La soupe giraumon en Haïti : un symbole d’Indépendance entourée de traditions
par Dr. Noël Agelus
Cet article retrace l’origine historique de la soupe giraumon, un plat traditionnel Haïtien étroitement lié à la proclamation de l’indépendance du pays. Instituée par l’Empereur Jean-Jacques Dessalines, cette soupe a été célébrée chaque année en tant que symbole de liberté et de fierté nationale. Les pratiques culinaires ancestrales associées à sa préparation, confèrent à ce plat une signification particulière perdurant jusqu’à nos jours.
Bref contexte
Selon le dictionnaire Le Robert, giraumon est une variété de courge d’Amérique. C’est en fait, un tubercule d’origine américaine au cœur jaune. Il est donc utilisé à la préparation du plat emblématique d’Haïti. Proclamée par Jean-Jacques Dessalines en souvenir de la célébration de l’indépendance en 1804. Cette soupe traditionnelle est associée le giraumon à des ingrédients locaux comme : la citrouille, la banane et l’igname, du vermicelle comme embellissement. Un plat historique et universellement reconnu aujourd’hui à l’échelle international en mettant en valeur la richesse et la valeur de la cuisine haïtienne.
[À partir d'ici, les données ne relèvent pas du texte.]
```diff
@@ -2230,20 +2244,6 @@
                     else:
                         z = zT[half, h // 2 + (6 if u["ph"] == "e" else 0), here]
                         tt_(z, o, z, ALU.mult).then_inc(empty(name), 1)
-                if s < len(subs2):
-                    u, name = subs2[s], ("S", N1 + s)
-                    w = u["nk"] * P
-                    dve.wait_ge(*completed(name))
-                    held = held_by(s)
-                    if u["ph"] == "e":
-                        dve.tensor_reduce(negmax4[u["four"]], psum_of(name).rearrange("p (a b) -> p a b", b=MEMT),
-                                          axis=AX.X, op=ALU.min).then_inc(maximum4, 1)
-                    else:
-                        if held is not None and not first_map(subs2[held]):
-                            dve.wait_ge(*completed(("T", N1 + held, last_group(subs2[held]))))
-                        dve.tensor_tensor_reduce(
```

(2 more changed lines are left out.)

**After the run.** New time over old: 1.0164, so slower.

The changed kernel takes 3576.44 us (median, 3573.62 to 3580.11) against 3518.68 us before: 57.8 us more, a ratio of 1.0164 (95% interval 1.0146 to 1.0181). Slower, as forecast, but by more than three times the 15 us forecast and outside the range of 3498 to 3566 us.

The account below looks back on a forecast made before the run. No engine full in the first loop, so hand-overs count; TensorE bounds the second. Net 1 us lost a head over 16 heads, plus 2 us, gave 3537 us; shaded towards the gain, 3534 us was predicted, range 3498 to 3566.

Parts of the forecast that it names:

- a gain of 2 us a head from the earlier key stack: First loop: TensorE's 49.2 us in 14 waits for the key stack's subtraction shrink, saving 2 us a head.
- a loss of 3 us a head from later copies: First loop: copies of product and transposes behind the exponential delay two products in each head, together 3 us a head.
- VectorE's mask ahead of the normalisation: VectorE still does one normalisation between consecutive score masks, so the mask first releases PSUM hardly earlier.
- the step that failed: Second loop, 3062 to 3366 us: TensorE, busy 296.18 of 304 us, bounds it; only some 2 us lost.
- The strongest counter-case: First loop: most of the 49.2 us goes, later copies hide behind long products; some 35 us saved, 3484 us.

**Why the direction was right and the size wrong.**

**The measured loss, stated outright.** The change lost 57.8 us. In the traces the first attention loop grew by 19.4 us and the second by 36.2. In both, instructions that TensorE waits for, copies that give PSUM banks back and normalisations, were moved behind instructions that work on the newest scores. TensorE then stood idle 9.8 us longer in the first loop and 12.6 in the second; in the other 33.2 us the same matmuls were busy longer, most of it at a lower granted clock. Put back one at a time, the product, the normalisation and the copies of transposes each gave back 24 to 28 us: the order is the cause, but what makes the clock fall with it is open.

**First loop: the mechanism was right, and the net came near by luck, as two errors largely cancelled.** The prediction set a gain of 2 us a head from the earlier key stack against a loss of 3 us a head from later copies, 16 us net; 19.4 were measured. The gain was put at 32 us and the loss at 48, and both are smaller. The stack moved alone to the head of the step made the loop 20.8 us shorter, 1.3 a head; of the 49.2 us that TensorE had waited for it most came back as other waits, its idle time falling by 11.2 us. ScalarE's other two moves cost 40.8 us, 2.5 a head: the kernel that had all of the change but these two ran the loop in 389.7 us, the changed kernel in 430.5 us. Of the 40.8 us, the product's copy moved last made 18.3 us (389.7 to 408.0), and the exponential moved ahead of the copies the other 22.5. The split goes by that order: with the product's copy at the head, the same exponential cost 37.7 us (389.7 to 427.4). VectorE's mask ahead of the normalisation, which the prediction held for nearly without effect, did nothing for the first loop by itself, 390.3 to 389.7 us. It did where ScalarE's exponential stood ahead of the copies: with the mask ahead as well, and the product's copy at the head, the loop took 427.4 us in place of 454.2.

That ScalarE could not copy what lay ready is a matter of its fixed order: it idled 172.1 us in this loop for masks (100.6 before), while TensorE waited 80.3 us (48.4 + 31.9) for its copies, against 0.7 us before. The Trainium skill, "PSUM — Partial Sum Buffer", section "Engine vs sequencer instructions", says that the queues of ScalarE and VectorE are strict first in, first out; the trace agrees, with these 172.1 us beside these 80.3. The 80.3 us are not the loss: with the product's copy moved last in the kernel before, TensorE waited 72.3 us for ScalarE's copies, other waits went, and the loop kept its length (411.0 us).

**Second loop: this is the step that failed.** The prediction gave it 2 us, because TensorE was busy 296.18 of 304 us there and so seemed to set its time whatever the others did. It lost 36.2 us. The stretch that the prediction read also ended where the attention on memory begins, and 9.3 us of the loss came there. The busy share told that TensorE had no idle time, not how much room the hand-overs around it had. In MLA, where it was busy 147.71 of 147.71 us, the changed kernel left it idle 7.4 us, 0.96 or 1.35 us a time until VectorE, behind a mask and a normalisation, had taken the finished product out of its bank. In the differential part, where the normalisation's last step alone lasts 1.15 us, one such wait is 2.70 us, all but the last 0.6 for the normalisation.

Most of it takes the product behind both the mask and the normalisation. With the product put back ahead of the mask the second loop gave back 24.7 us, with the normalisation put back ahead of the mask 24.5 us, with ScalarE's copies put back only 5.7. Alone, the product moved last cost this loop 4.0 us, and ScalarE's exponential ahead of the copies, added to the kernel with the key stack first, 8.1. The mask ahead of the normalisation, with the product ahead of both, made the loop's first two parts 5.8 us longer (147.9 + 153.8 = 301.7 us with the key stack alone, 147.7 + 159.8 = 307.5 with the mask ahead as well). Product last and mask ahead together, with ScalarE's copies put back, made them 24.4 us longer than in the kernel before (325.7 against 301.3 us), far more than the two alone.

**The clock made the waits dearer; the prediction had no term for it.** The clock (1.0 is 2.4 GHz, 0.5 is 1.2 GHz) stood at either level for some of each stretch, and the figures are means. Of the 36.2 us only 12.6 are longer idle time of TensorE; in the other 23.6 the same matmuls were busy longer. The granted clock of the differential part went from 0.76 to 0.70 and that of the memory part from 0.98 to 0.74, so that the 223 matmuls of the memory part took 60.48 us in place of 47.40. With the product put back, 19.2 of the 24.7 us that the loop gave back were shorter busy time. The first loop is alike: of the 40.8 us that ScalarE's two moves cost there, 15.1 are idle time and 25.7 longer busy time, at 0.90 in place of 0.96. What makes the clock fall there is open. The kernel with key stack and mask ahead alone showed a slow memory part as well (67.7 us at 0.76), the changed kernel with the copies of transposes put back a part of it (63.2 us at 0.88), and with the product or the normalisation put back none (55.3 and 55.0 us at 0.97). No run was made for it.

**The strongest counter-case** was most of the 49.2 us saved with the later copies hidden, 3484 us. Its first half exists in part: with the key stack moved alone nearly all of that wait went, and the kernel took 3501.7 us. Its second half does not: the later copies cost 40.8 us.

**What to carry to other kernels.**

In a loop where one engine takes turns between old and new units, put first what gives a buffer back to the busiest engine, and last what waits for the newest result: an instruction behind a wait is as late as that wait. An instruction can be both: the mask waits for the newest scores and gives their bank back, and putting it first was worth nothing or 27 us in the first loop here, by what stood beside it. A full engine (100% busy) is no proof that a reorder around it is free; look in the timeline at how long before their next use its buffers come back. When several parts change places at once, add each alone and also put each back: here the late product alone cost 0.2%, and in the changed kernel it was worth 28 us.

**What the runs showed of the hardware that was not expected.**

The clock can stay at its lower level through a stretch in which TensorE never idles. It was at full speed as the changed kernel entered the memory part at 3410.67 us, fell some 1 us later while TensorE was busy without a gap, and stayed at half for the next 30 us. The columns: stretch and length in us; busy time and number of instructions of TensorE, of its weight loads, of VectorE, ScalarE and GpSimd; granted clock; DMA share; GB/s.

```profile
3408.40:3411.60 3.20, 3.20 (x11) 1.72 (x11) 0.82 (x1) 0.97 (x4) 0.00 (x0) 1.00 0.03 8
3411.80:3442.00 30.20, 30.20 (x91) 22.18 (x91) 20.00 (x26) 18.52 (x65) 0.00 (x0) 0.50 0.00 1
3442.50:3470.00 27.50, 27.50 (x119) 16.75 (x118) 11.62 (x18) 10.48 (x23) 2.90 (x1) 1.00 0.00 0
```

Histoire de la soupe giraumon
Durant le temps de la colonisation, la soupe giraumon était un privilège strictement réservé aux maîtres blancs. Ce plat, en tant que symbole de richesse et de pouvoir de l’époque, était intentionnellement tenu hors de la portée des esclaves. Ils étaient donc pris pour de simples objets au service de leurs dominateurs. Même les esclaves les plus intelligents/doués ou ceux qui étaient utilisés à des fins domestiques, n’avaient pas le droit de goûter à cette nourriture, ni même d’en inhaler son odeur. En effet, la soupe giraumon était un marqueur qui séparait les maitres blancs aux esclaves. Cependant, la victoire de la révolution haïtienne en 1804, allait transformer la signification de ce plat prestigieux faisant la discrimination et l’injustice sociale. En l’adoptant comme repas emblématique de la première république noire, les Haïtiens accomplissaient un acte de réappropriation symbolique très solide. Ce choix était donc chargé de perception. Cela signifie : en transformant comme patrimoine immatériel ce qui leur avait été refusé, ces derniers affirmaient leur liberté qu’ils ont prise avec force et détermination. En fait, la soupe giraumon devenait plus qu’une simple nourriture. Elle incarnait donc la lutte pour (i) la dignité (ii) la victoire sur la violence et (iii) la fierté d’être le premier État noir indépendant des Amériques. En ce qui concerne les anciens esclaves, cette soupe leur était (i) une célébration de leur libération (ii) un rappel des souffrances qu’ils avaient endurées et (iii) un témoignage de leur résistance. Mais pour les anciens maîtres blancs, ils avaient perçu cette adoption comme étant un acte de rébellion contre l’ordre établi dans la colonie. IL faut noter que l’adoption de la soupe giraumon par les Haïtiens, est non seulement une revendication de leur droit à l’égalité, mais aussi leur volonté de repenser l’histoire. Fort de ces efforts humains et historiques, cette dernière reste et demeure un élément central de l’identité de tous les Haïtiens. Aujourd’hui, elle est donc inscrite sur la liste du patrimoine immatériel de l’humanité (UNESCO, 2021). Cette action montre encore à quel point notre tradition est prometteuse.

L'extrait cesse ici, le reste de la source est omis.